2 . The method of claim 1 wherein the activation levels of at least 2, 3, 4, 5, 6, 7, 8, or more than 8 of the activatable elements are determined and used to categorize the individual in relation to rheumatoid arthritis.
3 . The method of claim 1 wherein the level of IkBa is also determined and used in categorizing the individual in relation to rheumatoid arthritis.

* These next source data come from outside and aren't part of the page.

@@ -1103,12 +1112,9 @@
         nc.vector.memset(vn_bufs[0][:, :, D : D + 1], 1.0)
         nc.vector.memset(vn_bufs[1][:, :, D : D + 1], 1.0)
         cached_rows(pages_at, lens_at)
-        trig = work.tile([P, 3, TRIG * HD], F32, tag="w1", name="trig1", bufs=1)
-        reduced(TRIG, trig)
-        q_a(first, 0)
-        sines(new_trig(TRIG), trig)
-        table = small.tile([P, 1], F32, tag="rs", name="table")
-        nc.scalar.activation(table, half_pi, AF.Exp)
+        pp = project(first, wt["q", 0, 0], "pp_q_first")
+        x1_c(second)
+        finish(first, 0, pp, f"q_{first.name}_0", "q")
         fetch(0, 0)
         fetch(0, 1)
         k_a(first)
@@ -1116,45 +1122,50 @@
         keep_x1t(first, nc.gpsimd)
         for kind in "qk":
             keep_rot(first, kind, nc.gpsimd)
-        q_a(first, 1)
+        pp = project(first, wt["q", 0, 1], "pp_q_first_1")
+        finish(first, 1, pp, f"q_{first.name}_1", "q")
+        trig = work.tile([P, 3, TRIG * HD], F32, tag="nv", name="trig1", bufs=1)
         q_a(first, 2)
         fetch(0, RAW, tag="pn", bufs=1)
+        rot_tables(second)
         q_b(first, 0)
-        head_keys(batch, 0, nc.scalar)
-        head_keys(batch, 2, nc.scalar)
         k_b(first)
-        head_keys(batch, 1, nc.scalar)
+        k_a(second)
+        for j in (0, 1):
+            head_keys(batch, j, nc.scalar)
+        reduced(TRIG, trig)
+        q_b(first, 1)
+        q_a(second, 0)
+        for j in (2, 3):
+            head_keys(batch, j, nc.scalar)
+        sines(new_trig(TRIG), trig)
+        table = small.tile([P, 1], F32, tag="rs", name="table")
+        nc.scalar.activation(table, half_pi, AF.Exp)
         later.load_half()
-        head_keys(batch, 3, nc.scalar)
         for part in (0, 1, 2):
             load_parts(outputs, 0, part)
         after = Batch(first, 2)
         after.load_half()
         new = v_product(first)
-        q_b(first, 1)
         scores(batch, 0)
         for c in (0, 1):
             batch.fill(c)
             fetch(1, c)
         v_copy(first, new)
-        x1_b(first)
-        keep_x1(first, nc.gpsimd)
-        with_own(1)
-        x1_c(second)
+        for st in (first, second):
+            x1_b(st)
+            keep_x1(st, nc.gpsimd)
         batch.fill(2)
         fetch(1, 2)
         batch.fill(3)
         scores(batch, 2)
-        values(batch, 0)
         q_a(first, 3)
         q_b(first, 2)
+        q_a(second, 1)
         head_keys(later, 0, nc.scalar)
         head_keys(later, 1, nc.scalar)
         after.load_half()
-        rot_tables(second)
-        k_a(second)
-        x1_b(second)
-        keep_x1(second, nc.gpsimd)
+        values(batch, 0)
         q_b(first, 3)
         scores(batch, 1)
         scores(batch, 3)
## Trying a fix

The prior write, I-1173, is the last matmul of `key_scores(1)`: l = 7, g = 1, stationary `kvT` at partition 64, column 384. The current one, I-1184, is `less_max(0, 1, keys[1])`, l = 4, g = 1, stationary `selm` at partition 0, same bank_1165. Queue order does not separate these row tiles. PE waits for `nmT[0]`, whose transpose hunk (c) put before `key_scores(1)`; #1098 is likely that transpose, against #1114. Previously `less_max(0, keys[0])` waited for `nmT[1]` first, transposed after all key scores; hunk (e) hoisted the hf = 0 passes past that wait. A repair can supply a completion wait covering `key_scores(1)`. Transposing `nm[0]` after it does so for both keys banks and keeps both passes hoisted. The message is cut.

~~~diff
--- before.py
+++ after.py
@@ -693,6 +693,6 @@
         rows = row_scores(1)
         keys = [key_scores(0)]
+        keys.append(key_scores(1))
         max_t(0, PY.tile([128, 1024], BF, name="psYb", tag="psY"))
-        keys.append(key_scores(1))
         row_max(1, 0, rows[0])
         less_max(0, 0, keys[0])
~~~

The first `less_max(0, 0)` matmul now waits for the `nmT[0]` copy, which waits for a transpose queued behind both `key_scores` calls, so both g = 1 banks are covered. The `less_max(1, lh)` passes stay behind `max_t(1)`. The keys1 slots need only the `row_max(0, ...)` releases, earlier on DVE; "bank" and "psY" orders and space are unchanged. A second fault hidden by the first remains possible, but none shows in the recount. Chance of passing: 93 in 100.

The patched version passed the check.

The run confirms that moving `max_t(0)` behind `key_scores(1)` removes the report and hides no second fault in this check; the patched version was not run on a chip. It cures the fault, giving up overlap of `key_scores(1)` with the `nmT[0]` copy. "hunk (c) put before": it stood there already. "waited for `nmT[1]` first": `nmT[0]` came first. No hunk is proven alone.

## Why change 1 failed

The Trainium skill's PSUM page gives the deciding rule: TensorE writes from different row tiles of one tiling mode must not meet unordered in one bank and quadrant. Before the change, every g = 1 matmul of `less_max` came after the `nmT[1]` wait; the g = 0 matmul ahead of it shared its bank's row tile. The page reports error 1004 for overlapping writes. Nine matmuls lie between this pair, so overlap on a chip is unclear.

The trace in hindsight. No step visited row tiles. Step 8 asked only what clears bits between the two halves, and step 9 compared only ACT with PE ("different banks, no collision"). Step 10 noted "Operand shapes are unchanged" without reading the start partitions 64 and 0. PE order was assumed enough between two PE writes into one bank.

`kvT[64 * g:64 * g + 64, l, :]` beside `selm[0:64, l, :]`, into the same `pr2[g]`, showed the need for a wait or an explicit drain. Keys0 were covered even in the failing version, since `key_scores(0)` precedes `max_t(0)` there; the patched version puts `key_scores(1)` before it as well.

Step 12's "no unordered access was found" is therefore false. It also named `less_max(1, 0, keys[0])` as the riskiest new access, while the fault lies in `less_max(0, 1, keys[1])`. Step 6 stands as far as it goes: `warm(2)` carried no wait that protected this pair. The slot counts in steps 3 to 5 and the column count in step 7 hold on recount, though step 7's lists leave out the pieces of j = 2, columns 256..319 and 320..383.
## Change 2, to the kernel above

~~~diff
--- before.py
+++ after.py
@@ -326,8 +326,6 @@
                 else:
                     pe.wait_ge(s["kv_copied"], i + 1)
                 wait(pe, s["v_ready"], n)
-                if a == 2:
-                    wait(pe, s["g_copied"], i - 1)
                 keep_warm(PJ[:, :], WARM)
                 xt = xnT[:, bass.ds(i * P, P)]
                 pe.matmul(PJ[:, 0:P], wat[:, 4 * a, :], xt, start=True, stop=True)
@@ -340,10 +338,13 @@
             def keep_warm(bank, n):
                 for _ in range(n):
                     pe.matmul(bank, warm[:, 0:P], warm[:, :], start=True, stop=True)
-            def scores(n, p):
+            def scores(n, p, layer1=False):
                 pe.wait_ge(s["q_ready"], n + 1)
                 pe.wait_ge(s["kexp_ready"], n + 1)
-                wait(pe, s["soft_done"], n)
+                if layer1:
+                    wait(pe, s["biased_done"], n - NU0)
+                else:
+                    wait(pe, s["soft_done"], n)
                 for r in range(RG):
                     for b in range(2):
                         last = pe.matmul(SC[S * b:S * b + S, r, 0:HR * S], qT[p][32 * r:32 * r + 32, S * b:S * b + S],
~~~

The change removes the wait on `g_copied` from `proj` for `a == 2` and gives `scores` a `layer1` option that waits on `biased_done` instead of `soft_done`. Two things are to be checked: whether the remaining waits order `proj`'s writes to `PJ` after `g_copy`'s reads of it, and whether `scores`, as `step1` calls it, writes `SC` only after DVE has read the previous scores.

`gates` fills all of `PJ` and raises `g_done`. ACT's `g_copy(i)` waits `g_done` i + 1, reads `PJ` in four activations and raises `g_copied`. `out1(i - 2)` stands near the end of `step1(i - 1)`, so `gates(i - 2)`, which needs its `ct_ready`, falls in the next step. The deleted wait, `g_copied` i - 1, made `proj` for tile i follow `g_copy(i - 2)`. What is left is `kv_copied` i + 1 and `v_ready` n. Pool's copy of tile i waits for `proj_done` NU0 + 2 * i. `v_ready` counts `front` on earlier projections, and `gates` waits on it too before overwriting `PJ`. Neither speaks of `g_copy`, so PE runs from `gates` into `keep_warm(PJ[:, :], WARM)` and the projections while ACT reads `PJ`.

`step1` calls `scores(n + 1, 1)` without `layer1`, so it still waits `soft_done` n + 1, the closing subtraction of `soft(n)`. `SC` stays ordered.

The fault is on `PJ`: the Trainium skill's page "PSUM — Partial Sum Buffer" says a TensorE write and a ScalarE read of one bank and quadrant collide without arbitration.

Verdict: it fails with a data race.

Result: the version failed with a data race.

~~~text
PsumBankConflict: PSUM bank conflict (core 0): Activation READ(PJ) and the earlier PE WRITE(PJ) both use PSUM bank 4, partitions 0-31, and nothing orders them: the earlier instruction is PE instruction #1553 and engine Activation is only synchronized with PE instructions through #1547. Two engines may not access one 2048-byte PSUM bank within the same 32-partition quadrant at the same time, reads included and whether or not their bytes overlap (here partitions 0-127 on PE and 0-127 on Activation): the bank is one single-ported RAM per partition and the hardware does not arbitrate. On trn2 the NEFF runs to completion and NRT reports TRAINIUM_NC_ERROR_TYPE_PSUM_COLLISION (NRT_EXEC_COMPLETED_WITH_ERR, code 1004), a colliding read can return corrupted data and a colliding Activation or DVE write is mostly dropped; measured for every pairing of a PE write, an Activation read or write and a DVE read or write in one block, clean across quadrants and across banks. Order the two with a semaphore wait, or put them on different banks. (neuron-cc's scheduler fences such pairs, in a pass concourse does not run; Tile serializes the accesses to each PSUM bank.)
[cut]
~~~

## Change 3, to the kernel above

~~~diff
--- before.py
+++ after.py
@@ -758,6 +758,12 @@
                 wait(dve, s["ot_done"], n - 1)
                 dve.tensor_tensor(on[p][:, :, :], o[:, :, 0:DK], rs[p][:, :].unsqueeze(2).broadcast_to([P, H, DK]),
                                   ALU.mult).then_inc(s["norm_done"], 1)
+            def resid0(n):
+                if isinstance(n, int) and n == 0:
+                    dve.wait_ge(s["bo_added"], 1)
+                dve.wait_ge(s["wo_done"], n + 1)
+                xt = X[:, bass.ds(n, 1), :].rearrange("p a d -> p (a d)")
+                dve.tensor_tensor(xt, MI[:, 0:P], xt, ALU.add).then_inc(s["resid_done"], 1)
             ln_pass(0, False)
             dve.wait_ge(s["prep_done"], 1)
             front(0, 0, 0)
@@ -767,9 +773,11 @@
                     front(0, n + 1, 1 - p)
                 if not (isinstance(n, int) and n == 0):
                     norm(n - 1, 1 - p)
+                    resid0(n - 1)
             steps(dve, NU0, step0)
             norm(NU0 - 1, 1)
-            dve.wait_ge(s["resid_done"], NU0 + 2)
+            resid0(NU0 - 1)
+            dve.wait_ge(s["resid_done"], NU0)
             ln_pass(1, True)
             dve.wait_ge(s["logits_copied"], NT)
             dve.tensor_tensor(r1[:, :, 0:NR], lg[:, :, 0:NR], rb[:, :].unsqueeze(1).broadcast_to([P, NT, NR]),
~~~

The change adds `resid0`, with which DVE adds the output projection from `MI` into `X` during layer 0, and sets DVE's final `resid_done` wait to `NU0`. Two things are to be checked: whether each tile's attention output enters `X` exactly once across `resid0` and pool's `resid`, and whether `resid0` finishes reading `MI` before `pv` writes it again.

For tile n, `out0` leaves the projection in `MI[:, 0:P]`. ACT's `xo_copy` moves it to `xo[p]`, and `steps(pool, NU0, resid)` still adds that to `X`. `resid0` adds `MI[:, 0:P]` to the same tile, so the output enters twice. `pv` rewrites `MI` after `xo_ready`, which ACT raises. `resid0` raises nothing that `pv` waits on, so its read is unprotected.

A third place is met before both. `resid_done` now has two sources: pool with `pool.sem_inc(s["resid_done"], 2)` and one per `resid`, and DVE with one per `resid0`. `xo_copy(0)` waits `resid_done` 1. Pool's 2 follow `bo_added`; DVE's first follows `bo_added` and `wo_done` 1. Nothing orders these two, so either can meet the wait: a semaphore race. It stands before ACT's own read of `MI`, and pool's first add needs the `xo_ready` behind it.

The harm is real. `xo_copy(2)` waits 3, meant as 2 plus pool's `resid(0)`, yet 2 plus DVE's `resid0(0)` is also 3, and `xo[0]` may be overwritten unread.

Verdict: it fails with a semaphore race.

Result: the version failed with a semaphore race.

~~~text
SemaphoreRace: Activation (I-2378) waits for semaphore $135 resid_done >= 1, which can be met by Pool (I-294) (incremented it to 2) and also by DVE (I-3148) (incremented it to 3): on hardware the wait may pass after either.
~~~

4 . The method of claim 1 wherein the categorizing comprises determining disease activity, determining disease progression, determining the likelihood of disease occurrence in a non-symptomatic individual, determining the likelihood and/or degree of future disease progression in a symptomatic individual, determining likelihood of joint destruction, determining response to treatment, determining likelihood of non-joint manifestations, or any combination thereof.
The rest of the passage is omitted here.